Driving





"Sometimes, I feel the fear of uncertainty stinging clear
And I can't help but ask myself how much I'll let the fear
Take the wheel and steer


Whatever tomorrow brings
I'll be there with open arms and open eyes

Whatever tomorrow brings
I'll be there, I'll be there"

- Drive, by Incubus



I was nervous about driving. I’m back in Texas – visiting - after two years of working in Ecuador. I flew back once during that time for a wedding, so in all, it was a year and eight months since I saw my beloved family, my beloved Texas, and since I drove a car or saw a real sunset. I renewed my driver’s license and picked up the car some friends are generously loaning me. My first trip was careful, cautious. I’ve walked and relied on buses, taxis, and friends for the whole time I’ve been in Ecuador. But soon, I was reminded of this fact: I love driving. 

I think it’s the freedom and control that I love. The act of deciding and going and having my own space to sing and think and be. I drove, yet I also thought of my bad driving experiences, like rear-ending someone and being rear-ended. I thought about the cold, dark, early morning when I went around a corner and hit a patch of ice. My car spun, nothing but dark shapes moving past the windshield, before I hit a tree and fence. I sat in shock, headlights fixed on the tree and part of the road. I got out, saying, “No, no,” before seeing the smashed bumper. Alone in the middle of a dark country road, I turned and ran. I ran maybe three dozen yards before turning and running back towards those forlorn headlights. I bent in half and cried. Then I called my Mom and drove the poor car home. 

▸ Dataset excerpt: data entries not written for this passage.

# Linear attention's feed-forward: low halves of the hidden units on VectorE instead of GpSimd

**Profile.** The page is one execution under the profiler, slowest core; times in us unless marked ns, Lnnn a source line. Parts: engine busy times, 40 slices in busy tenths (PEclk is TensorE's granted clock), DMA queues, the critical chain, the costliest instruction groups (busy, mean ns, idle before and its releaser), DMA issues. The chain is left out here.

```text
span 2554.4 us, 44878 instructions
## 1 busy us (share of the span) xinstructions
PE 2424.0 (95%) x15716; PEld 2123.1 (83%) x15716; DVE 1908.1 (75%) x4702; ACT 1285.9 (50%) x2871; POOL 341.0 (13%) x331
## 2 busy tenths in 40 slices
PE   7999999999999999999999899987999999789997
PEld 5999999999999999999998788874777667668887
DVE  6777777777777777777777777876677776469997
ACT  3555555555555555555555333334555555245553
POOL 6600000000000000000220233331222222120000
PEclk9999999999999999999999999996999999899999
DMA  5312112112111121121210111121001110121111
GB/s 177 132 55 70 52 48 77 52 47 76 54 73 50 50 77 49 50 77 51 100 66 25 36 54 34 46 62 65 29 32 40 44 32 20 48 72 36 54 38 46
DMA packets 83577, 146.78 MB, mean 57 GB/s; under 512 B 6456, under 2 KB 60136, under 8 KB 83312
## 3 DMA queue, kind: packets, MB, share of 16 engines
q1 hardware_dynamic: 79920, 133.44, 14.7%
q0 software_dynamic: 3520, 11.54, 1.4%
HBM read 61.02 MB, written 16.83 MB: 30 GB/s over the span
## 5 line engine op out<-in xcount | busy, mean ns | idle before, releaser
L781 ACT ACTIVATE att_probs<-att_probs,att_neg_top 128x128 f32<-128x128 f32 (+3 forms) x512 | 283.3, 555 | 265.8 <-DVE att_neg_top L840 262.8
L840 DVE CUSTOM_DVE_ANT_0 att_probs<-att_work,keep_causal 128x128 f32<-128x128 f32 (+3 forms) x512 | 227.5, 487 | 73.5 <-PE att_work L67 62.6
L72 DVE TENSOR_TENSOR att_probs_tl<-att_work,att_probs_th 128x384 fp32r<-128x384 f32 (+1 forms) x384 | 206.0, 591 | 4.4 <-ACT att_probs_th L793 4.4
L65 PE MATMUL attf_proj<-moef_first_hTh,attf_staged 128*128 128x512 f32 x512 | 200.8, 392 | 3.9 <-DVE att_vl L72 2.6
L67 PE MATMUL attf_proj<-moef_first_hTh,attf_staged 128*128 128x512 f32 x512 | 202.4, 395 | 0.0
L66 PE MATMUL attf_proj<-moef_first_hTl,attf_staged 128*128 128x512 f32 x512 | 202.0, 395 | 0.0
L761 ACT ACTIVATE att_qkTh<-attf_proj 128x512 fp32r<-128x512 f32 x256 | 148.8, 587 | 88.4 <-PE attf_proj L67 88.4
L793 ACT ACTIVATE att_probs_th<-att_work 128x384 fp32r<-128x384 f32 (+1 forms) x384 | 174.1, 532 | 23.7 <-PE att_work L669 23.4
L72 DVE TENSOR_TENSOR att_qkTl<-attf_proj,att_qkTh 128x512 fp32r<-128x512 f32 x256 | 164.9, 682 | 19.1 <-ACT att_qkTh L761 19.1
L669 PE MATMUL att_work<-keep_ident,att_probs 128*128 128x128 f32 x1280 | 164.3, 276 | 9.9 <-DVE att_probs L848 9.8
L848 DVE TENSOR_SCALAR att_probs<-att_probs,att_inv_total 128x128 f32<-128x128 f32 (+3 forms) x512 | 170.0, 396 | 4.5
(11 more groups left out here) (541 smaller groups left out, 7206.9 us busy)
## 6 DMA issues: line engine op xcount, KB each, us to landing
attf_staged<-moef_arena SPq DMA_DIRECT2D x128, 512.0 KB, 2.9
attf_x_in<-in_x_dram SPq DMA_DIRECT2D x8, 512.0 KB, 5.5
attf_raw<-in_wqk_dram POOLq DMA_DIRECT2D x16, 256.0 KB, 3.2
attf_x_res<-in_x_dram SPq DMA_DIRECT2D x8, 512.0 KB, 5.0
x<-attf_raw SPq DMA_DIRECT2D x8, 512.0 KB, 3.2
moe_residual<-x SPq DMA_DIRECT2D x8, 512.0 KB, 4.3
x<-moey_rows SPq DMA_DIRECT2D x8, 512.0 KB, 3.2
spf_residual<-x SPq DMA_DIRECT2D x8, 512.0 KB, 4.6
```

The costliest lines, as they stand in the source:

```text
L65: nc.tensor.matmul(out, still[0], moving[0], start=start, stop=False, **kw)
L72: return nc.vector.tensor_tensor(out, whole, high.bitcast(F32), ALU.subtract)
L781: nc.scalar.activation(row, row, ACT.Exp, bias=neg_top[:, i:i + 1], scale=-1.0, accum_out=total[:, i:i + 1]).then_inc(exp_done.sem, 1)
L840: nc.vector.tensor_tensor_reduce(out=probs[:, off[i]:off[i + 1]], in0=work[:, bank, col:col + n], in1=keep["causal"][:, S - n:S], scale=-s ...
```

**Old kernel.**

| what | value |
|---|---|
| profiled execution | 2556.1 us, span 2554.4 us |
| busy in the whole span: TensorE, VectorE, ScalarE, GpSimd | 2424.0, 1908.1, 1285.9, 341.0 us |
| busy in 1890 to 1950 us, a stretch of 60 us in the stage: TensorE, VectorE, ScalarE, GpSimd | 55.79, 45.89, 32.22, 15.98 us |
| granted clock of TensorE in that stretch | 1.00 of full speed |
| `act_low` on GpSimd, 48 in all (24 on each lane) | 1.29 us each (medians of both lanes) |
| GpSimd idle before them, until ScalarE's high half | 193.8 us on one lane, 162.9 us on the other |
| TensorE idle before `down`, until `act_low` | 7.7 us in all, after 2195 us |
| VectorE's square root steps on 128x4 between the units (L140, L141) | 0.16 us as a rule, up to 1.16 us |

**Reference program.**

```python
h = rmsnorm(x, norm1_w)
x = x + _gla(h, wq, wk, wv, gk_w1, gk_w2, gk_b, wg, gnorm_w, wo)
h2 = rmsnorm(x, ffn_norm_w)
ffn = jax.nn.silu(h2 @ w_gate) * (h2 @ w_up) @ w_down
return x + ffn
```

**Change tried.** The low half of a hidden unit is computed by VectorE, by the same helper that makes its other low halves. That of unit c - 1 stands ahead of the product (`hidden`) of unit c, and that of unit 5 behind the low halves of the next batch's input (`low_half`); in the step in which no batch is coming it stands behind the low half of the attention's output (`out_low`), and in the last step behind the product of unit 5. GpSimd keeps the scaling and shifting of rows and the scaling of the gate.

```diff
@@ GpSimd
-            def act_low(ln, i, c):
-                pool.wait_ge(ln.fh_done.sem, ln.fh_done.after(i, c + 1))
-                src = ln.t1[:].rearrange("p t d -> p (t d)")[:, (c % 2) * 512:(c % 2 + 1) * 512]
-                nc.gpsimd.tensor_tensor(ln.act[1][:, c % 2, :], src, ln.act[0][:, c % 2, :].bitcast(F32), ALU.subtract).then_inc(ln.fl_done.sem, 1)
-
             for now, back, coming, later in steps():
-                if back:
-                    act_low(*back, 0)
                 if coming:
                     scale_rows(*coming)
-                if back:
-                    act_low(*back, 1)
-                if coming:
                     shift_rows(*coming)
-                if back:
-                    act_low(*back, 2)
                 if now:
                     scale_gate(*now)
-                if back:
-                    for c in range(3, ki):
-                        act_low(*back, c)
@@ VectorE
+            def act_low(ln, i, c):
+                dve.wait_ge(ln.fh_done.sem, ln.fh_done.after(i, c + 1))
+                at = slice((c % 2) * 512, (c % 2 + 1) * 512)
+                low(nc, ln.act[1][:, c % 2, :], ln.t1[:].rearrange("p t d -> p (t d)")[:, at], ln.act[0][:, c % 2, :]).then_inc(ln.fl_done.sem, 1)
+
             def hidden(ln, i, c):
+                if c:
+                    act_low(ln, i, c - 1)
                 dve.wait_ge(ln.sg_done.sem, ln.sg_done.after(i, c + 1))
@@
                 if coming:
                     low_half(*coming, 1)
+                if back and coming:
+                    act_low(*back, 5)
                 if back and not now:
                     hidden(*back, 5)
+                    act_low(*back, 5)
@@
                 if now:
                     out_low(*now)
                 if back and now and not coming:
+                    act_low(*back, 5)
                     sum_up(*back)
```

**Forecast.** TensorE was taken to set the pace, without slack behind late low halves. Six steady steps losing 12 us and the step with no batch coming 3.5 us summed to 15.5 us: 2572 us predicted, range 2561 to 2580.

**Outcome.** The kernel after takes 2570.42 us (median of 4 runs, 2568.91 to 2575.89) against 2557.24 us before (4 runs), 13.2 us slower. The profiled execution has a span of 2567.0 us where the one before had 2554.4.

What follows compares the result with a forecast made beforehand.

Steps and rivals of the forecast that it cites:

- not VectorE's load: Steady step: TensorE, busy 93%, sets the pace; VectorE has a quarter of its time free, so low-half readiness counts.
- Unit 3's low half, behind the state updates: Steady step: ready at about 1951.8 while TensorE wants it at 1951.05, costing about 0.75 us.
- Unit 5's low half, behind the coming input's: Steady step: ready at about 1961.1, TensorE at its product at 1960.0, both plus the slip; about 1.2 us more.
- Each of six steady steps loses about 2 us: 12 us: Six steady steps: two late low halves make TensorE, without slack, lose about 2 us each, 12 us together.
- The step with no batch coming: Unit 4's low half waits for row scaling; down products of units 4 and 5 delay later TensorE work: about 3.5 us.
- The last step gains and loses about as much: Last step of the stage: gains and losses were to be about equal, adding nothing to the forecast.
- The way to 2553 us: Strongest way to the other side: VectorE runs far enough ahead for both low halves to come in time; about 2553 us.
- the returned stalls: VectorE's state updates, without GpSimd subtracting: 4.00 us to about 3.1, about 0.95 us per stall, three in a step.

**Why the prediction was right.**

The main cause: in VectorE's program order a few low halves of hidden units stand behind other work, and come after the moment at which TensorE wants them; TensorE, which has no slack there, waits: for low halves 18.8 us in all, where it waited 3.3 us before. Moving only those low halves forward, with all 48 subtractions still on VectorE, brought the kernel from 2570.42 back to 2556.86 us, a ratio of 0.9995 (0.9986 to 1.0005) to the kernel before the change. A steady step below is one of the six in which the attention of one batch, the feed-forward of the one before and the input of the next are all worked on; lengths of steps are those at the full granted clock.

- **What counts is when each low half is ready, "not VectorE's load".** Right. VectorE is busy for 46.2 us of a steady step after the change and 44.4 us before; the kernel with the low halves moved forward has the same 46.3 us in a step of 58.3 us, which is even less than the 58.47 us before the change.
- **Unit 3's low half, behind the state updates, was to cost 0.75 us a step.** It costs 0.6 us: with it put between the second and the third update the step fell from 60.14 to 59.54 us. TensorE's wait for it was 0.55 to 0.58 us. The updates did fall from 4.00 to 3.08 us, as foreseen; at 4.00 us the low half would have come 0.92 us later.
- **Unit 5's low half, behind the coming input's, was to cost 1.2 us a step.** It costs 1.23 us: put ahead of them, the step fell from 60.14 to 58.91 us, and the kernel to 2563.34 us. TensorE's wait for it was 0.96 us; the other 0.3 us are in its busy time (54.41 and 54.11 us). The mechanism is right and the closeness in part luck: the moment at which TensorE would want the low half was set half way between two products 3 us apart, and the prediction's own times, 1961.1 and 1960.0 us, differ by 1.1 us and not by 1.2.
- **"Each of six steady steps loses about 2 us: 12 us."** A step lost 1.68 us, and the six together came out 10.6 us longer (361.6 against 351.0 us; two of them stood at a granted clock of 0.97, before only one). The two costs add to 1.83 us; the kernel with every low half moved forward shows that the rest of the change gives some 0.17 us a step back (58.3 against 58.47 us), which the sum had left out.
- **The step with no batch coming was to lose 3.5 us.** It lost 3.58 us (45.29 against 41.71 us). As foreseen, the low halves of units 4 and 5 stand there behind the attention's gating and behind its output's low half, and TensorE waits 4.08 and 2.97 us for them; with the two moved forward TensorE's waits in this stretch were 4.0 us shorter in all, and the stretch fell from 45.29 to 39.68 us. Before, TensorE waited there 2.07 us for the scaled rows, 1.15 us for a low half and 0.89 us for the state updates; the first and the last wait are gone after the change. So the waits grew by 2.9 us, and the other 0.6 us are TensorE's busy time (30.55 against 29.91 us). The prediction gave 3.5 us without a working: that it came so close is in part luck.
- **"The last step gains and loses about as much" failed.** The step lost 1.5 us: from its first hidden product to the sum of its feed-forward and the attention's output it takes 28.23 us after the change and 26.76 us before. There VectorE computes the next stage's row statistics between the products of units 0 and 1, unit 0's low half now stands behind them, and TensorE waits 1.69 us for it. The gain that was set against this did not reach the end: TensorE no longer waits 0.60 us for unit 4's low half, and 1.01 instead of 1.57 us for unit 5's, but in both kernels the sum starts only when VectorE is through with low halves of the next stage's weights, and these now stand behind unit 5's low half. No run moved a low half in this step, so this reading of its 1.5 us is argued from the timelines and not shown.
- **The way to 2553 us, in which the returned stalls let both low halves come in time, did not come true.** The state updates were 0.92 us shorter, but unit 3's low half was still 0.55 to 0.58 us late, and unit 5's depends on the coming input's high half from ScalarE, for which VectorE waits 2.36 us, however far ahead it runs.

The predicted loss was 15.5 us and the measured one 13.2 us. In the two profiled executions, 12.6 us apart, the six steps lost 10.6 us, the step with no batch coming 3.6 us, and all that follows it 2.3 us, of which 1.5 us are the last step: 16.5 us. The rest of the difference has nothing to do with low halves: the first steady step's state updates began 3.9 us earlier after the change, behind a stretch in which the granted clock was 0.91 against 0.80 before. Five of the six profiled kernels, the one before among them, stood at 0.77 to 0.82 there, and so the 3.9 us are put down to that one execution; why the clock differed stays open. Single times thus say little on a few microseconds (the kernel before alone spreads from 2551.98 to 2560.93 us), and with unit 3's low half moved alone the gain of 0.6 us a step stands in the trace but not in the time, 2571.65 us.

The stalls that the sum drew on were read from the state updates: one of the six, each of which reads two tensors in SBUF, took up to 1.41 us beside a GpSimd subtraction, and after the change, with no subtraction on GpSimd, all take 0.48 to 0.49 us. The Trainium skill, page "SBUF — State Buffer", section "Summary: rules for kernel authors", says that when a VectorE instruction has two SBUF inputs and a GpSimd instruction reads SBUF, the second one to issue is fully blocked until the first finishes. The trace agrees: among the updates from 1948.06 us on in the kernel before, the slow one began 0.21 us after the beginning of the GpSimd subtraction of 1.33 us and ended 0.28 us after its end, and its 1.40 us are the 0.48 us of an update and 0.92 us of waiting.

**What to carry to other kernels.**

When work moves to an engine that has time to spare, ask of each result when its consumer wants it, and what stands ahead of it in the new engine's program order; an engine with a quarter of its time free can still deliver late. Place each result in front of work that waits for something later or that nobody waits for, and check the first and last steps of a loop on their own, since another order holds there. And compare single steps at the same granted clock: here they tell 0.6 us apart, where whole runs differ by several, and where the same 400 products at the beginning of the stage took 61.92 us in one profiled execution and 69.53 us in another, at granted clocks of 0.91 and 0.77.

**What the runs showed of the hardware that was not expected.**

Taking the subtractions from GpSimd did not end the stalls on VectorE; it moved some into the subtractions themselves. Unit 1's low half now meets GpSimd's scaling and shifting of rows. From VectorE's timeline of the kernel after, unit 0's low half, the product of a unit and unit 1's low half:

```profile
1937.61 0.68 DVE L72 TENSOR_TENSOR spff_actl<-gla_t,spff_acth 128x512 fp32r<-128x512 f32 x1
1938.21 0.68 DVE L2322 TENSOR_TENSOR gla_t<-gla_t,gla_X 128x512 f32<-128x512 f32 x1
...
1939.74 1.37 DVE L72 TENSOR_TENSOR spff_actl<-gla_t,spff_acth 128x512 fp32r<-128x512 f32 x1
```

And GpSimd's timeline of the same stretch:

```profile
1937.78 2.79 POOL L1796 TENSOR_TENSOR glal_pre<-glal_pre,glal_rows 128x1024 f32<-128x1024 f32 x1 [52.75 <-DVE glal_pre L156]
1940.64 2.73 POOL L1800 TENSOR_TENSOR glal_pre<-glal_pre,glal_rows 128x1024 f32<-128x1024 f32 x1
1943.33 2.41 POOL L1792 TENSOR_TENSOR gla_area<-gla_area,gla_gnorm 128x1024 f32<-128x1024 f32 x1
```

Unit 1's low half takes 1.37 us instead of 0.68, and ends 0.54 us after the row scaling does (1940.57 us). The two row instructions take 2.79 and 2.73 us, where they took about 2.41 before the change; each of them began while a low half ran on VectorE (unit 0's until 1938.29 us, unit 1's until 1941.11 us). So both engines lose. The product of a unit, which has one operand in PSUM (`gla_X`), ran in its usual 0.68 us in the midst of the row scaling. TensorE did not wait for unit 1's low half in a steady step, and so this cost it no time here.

I thought about that experience because I knew that as much as I might feel in control behind the wheel, things can change in a single moment. I thought about this while driving in one of my favorite places: a long road which passes through a stretch of open country which will one future day likely be transformed into suburbs and shopping centers, yet for now holds spreading pastures and lone farmhouses. I looked at the fields and woods and gentle hills rolling out before me on every side, and at the huge sky which was turning orange with the setting sun, and felt a swell of love for the place I’m from. I always want to love the place I’m in and be able to see the beauty in everything possible. This returning makes my Texas more dear, more appreciated and treasured, just as the time away from Ecuador will make it a little dearer when I return. In all truth, I have two homes right now: the place I’ve been called to work in and in which I’ve established a home and life, and the place which shaped and grew me and which I know I can always return to. Of course more than just a place, home is family and friends in Texas and calling and friends in Ecuador. 

I drove, rolling down the window so I could breathe the fresh country air. I drove, in control for the moment, but knowing that could change in a moment. Maybe control is nothing more than an illusion. Maybe that’s disquieting, or maybe it’s comforting. I will choose comforting. I choose to let God be in control, since He is whether I like it or not, and since listening to His calling is much better than trying to drown it out with my own earthly desires, like a child throwing a fit. Unfurl the road ahead. Light the way. With help, and the occasional crash and run and starting again, I’ll do my best to follow.